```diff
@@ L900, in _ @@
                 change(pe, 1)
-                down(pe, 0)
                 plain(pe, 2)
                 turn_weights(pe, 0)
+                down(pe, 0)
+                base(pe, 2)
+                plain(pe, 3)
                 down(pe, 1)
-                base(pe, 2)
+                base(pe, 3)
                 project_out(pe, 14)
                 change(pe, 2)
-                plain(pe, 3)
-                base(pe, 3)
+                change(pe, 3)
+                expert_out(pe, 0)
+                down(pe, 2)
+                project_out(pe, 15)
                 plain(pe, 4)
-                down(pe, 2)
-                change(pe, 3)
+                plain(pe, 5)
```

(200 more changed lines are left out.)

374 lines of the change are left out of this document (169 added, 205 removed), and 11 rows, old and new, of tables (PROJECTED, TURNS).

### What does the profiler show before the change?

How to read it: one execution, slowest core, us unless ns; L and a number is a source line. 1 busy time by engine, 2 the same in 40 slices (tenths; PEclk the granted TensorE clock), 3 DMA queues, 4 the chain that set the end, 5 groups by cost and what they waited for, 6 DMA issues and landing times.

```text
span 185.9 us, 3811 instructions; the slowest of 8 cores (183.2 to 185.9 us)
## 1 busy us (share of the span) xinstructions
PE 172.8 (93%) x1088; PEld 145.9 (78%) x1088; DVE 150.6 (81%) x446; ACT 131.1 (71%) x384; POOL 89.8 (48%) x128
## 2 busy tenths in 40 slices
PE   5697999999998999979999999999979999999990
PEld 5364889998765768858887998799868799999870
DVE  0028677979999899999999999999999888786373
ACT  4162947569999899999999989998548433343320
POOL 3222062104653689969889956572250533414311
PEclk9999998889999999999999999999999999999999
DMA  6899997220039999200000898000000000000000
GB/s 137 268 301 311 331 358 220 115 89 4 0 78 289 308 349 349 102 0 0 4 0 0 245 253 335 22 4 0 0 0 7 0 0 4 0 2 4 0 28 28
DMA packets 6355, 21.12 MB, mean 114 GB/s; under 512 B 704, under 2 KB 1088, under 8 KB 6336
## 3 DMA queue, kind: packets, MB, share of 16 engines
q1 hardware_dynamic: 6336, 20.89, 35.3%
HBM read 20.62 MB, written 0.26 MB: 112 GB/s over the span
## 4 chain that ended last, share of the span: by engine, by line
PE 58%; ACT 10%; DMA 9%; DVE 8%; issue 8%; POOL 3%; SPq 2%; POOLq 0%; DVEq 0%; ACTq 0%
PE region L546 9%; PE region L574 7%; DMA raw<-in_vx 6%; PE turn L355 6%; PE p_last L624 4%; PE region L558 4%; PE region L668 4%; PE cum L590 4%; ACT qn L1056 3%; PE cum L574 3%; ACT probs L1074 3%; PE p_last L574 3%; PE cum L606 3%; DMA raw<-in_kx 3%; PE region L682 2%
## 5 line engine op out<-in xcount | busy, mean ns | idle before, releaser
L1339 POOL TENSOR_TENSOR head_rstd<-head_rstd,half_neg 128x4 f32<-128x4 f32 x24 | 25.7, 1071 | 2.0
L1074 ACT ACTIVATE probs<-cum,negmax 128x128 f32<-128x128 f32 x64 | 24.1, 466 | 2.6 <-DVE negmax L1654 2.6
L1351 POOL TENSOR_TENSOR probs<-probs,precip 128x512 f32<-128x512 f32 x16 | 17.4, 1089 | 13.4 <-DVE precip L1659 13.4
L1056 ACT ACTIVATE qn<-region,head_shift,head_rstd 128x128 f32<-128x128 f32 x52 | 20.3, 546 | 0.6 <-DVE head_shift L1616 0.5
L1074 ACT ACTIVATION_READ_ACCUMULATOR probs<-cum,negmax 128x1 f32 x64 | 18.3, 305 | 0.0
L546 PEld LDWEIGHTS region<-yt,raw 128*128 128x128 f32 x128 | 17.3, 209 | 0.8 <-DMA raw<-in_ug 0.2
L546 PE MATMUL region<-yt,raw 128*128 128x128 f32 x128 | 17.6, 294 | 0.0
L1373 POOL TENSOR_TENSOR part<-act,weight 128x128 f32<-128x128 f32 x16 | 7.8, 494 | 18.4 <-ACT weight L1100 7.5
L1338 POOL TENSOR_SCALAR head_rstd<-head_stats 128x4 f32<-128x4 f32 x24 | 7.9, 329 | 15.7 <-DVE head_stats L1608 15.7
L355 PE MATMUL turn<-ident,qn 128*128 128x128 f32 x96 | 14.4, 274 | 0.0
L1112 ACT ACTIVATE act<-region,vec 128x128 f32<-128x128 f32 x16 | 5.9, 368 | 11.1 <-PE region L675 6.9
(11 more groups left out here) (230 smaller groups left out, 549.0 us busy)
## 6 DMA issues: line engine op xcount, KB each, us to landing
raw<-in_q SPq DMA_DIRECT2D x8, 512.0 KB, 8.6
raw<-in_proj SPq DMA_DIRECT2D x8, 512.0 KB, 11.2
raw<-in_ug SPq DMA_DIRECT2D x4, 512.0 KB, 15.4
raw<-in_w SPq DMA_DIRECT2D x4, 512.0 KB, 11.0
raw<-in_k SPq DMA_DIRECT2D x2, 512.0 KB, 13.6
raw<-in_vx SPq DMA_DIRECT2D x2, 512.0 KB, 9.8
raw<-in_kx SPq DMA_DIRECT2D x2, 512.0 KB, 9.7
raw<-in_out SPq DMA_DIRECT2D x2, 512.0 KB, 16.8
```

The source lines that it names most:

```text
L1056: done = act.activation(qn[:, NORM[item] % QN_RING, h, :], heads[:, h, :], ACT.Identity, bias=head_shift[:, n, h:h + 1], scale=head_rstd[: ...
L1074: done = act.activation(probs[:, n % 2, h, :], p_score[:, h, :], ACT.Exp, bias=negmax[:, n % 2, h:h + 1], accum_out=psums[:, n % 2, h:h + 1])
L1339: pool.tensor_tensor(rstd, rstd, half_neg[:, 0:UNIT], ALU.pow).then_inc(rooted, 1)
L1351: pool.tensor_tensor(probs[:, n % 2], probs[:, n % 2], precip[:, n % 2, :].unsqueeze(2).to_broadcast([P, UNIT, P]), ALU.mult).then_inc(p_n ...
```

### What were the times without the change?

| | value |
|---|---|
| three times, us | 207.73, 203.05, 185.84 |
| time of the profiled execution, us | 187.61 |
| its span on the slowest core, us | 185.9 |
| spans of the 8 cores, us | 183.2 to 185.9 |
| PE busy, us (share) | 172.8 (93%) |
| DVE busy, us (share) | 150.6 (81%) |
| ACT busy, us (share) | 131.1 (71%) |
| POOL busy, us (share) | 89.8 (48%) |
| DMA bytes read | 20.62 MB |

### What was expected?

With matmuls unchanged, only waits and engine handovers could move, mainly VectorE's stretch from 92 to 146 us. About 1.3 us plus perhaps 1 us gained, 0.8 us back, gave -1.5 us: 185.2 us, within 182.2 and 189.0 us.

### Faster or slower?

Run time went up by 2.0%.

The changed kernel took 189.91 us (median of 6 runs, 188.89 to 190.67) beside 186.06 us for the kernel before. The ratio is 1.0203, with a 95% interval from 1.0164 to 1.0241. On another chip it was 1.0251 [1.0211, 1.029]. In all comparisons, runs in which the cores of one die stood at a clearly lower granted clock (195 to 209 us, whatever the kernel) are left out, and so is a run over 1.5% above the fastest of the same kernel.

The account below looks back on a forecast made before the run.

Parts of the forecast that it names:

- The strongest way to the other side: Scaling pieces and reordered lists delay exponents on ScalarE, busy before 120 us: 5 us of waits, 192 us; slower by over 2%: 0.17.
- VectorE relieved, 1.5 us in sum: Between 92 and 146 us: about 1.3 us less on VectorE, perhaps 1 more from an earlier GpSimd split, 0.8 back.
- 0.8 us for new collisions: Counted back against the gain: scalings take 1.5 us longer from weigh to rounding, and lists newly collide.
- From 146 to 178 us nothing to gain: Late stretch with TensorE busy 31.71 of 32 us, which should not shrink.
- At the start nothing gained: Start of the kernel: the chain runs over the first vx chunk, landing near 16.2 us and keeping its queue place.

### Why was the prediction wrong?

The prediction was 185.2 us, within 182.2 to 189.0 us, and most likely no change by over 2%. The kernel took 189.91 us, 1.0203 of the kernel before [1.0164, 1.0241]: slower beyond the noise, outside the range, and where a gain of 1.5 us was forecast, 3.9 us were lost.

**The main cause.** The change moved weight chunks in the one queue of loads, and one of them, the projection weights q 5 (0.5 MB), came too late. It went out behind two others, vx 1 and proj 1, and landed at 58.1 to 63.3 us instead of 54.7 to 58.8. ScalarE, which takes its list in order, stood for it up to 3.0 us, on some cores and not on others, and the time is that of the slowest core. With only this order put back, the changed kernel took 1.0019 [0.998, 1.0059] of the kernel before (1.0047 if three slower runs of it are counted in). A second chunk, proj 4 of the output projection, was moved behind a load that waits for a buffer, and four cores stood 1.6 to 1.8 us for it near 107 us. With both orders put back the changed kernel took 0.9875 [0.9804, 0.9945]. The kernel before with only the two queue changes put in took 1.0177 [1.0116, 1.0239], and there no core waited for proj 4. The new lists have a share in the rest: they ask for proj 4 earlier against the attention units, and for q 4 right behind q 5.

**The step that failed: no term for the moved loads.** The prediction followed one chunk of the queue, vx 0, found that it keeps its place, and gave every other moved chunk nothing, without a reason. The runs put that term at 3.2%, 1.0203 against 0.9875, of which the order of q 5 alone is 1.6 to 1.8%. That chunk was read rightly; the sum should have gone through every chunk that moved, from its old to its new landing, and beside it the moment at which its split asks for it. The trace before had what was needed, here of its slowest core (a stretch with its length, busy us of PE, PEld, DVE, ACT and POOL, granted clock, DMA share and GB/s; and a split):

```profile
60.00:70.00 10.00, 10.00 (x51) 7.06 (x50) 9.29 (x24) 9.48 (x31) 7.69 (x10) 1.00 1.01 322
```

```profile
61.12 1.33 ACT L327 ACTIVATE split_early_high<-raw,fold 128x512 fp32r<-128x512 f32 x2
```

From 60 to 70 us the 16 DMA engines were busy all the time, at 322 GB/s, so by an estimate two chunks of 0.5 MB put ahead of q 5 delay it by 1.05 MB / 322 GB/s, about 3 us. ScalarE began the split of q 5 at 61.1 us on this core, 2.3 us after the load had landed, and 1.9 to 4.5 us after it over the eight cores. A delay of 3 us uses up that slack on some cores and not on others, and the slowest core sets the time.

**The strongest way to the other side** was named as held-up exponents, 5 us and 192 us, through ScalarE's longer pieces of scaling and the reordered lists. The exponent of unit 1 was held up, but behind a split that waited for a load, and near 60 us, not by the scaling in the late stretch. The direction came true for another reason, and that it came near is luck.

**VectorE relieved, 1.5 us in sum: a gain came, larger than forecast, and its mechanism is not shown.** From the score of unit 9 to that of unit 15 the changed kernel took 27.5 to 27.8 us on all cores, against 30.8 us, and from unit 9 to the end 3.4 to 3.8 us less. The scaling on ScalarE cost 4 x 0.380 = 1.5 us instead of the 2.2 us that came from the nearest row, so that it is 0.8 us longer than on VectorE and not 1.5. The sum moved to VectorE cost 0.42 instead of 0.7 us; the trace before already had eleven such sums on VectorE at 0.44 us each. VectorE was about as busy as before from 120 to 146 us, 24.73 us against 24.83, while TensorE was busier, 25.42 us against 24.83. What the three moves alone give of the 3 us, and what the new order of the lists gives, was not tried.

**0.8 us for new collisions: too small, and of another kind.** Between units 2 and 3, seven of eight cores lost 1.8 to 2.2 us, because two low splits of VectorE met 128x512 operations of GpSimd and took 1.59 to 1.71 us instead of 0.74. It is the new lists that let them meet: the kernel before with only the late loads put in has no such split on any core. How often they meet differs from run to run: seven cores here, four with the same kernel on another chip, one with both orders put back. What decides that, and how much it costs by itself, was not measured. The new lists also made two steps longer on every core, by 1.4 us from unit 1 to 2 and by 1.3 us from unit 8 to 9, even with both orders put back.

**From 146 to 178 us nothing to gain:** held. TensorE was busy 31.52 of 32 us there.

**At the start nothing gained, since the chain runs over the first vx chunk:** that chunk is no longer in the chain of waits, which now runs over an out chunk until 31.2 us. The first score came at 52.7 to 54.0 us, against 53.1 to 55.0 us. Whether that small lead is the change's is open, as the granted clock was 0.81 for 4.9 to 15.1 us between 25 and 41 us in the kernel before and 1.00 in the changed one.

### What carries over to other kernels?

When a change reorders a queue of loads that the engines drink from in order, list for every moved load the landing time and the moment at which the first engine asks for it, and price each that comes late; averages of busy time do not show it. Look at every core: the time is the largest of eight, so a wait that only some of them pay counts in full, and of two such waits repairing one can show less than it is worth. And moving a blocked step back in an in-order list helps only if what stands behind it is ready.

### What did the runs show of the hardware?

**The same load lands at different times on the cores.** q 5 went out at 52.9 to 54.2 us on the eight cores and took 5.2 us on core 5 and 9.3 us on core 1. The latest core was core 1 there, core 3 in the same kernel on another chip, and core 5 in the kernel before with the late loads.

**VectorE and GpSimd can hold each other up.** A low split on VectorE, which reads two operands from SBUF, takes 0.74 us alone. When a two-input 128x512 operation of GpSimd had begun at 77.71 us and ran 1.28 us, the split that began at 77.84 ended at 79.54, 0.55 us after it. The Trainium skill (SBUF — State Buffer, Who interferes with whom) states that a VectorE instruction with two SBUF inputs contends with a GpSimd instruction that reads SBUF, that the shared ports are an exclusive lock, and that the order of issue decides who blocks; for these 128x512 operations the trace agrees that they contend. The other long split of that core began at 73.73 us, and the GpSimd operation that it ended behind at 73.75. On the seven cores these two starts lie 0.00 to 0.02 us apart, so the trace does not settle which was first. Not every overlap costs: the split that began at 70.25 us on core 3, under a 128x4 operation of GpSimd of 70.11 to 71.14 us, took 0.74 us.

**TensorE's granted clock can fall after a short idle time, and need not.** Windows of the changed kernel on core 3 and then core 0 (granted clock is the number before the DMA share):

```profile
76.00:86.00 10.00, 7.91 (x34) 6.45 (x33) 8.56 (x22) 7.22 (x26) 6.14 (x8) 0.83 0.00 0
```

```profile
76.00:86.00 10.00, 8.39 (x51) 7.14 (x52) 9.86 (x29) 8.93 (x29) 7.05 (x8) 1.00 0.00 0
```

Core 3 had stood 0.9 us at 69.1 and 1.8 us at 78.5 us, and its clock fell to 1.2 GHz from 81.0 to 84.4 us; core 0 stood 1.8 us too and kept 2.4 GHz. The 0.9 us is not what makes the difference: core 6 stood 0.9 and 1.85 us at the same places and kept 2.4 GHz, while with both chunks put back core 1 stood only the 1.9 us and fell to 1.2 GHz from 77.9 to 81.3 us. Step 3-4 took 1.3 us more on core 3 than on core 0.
- - - -
=== Exercise goal ===
Only the lines above from the line containing "us | 185.9 |" through the line containing "With matmuls unchanged, only" should be retyped, exactly and with both ends included.

=== Reply ===
| its span on the slowest core, us | 185.9 |
| spans of the 8 cores, us | 183.2 to 185.9 |
| PE busy, us (share) | 172.8 (93%) |
| DVE busy, us (share) | 150.6 (81%) |
| ACT busy, us (share) | 131.1 (71%) |
| POOL busy, us (share) | 89.8 (48%) |
| DMA bytes read | 20.62 MB |

### What was expected?

With matmuls unchanged, only waits and engine handovers could move, mainly VectorE's stretch from 92 to 146 us. About 1.3 us plus perhaps 1 us gained, 0.8 us back, gave -1.5 us: 185.2 us, within 182.2 and 189.0 us.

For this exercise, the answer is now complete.